WHAT YOU ARE ASKED TO DO:
Copy, from the entries below, each line where the word "appears" can be found.

(Stored data entries)
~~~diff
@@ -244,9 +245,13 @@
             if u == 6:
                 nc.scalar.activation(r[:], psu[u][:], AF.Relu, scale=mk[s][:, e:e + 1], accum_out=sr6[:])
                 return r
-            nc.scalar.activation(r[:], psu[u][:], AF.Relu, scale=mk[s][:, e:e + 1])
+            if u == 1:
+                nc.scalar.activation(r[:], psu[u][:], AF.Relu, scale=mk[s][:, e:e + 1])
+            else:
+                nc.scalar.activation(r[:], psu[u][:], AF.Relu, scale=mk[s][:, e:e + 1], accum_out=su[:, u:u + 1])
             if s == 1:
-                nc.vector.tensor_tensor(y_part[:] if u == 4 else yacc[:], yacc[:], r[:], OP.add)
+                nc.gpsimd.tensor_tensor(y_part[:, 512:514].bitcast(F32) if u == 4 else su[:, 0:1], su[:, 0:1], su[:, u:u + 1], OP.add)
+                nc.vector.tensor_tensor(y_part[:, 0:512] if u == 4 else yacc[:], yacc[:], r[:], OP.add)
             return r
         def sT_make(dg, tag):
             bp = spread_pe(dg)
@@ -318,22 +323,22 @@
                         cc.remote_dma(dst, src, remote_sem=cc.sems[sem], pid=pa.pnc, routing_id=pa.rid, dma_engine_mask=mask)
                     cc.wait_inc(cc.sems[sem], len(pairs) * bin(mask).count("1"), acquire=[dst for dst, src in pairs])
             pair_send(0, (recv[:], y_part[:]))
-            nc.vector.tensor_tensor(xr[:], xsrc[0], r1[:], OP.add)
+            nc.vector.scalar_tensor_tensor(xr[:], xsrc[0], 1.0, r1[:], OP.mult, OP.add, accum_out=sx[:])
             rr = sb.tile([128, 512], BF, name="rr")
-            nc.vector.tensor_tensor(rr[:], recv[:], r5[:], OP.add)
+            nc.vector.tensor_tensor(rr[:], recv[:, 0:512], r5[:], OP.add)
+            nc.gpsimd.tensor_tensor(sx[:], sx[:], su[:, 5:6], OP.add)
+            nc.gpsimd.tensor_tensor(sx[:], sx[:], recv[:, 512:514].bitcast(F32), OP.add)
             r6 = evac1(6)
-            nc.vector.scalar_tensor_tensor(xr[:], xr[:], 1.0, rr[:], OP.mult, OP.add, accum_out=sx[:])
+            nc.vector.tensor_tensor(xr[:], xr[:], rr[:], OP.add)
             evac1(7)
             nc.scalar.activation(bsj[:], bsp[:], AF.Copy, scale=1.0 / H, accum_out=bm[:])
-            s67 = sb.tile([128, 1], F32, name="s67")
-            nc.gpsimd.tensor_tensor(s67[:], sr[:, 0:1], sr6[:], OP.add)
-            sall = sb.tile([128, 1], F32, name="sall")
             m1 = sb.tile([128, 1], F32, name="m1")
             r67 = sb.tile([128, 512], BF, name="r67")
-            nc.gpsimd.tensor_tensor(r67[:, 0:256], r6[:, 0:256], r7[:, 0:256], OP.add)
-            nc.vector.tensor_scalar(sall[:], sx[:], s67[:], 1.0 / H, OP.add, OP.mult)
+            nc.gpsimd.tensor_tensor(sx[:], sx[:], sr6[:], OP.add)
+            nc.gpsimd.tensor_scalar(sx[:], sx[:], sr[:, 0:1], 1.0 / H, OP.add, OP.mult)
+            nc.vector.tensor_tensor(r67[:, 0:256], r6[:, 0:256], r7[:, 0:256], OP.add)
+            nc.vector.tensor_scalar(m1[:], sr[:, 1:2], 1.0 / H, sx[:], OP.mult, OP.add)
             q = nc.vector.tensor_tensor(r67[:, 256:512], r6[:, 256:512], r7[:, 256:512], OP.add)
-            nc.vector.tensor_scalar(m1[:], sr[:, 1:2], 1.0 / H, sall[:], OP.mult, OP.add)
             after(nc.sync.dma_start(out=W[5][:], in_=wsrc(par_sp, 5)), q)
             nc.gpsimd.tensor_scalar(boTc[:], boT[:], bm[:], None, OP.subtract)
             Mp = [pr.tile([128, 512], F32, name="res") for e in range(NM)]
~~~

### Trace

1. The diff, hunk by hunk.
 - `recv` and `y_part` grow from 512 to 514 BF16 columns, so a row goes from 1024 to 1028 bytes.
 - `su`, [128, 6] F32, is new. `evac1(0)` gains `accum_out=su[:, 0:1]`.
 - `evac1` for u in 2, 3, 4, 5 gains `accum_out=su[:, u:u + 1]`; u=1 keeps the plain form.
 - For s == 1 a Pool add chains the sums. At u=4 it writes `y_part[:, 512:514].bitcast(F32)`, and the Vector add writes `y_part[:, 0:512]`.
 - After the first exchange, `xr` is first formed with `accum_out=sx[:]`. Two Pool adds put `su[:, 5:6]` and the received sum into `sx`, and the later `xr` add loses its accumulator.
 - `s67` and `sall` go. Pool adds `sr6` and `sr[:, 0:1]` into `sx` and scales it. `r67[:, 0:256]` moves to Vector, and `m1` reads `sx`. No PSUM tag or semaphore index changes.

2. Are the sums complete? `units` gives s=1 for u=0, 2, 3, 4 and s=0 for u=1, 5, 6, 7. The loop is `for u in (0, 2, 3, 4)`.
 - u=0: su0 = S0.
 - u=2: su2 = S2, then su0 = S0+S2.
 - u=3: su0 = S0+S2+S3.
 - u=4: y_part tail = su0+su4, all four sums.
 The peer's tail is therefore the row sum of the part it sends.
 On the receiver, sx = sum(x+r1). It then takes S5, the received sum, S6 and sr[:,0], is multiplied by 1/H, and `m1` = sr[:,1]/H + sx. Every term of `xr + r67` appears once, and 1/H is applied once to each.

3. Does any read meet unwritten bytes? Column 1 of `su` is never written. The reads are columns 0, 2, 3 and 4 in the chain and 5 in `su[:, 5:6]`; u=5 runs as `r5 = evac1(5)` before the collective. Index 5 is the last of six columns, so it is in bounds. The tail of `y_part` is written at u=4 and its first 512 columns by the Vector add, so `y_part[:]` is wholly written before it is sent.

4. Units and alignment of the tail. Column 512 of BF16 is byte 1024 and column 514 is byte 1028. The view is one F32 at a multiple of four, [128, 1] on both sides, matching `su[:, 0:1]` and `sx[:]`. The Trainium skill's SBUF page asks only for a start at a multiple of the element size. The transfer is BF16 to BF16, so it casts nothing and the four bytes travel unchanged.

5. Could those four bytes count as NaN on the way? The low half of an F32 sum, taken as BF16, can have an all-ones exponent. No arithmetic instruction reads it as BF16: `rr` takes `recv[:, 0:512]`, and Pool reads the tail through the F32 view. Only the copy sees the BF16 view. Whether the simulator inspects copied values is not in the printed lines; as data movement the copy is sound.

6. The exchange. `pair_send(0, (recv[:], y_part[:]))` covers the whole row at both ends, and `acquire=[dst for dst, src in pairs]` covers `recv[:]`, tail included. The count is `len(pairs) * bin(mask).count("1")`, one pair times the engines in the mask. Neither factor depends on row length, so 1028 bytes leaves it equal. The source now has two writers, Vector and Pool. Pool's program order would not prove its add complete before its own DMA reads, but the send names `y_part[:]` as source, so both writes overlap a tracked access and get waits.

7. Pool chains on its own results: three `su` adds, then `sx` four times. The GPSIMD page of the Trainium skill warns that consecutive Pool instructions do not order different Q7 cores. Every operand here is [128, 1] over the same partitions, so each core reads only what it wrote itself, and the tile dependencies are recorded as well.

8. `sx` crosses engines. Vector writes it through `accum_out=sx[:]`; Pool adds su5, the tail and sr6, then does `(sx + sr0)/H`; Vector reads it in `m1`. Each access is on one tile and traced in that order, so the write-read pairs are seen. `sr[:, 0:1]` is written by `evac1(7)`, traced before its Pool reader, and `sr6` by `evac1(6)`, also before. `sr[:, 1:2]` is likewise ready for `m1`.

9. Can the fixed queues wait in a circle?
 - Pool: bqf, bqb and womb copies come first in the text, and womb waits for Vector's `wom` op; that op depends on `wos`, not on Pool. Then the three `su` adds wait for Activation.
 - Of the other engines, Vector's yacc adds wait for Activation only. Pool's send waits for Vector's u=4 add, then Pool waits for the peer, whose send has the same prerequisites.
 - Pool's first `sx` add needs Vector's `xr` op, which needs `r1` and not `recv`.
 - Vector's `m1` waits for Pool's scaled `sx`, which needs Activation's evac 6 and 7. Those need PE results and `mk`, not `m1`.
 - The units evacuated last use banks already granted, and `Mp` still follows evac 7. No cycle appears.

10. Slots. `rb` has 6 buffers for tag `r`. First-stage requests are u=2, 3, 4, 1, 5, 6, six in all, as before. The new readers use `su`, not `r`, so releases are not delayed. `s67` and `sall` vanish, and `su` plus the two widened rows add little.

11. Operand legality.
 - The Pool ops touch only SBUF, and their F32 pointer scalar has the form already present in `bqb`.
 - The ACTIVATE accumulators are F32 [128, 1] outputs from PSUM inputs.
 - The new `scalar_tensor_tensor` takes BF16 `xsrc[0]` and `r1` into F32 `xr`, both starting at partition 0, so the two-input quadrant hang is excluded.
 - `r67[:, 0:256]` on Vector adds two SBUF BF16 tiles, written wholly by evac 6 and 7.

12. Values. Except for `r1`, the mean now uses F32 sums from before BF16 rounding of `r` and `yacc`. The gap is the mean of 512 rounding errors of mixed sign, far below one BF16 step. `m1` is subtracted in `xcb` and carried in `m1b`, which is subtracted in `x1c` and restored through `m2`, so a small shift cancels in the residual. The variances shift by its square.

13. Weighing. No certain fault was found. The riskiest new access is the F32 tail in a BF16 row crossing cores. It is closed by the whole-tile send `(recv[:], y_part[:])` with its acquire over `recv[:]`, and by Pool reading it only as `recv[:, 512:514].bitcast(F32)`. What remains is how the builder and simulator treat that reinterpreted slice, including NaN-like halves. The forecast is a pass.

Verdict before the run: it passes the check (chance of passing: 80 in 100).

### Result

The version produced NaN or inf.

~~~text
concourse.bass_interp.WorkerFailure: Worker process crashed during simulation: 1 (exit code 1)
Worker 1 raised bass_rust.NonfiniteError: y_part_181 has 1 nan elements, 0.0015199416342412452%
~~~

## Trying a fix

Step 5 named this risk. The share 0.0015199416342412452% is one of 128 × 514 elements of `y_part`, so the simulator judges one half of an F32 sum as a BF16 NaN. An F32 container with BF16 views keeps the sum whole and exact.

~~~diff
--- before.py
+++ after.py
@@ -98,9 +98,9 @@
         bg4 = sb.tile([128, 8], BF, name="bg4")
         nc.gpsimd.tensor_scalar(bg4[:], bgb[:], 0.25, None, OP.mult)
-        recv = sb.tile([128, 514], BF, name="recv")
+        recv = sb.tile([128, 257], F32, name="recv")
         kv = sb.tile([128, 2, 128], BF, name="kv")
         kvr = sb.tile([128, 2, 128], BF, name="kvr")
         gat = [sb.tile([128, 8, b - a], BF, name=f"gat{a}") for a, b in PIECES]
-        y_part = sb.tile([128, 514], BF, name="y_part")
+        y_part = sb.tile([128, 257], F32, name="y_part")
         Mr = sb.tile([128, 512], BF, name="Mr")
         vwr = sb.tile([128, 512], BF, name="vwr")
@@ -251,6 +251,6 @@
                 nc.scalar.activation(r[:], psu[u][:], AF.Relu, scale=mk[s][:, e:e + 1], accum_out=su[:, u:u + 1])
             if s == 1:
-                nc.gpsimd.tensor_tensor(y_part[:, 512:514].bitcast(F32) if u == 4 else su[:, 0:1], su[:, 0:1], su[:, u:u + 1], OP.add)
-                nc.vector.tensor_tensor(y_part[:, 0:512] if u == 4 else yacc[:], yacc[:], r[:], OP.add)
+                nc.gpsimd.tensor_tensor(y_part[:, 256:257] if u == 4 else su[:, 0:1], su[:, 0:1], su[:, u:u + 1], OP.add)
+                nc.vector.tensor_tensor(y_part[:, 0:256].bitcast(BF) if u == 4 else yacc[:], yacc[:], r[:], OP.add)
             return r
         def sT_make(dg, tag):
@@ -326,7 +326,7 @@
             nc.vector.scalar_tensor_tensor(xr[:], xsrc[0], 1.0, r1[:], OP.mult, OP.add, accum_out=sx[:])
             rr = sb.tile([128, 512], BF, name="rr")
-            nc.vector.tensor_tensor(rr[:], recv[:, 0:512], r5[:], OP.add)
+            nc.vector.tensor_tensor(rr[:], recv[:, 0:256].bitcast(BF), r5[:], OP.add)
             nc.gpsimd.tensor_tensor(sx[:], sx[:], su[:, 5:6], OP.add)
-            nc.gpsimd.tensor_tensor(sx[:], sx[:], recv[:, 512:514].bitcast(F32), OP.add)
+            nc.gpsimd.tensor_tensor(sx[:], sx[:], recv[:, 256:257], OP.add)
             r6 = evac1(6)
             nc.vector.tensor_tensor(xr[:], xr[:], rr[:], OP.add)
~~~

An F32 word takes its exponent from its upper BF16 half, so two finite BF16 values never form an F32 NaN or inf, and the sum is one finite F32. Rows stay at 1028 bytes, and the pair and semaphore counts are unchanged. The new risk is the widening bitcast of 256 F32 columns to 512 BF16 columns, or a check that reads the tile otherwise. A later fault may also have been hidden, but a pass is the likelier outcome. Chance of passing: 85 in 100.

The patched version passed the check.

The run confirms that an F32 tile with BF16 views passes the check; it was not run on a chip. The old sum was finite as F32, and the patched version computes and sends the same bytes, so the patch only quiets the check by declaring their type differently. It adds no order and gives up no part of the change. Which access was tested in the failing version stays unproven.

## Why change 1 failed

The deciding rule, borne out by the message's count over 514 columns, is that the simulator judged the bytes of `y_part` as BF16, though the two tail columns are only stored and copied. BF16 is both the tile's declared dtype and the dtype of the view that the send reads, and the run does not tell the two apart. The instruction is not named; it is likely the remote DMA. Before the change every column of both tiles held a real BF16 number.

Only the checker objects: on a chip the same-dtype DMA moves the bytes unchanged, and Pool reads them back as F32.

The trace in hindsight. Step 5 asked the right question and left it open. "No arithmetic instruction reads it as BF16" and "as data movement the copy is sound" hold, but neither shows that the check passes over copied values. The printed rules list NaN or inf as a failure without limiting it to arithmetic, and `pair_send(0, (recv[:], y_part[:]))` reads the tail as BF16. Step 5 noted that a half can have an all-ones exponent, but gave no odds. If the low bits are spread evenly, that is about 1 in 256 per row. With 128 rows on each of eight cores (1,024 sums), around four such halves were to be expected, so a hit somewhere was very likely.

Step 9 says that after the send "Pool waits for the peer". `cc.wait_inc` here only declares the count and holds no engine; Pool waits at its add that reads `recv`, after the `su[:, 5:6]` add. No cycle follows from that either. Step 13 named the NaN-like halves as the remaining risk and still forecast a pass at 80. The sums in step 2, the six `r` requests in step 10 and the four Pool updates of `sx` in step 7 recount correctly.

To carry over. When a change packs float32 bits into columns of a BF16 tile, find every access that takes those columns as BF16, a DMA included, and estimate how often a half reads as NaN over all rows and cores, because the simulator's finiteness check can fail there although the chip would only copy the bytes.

RESULT OF THE TASK:
 On the receiver, sx = sum(x+r1). It then takes S5, the received sum, S6 and sr[:,0], is multiplied by 1/H, and `m1` = sr[:,1]/H + sx. Every term of `xr + r67` appears once, and 1/H is applied once to each.
 - The units evacuated last use banks already granted, and `Mp` still follows evac 7. No cycle appears.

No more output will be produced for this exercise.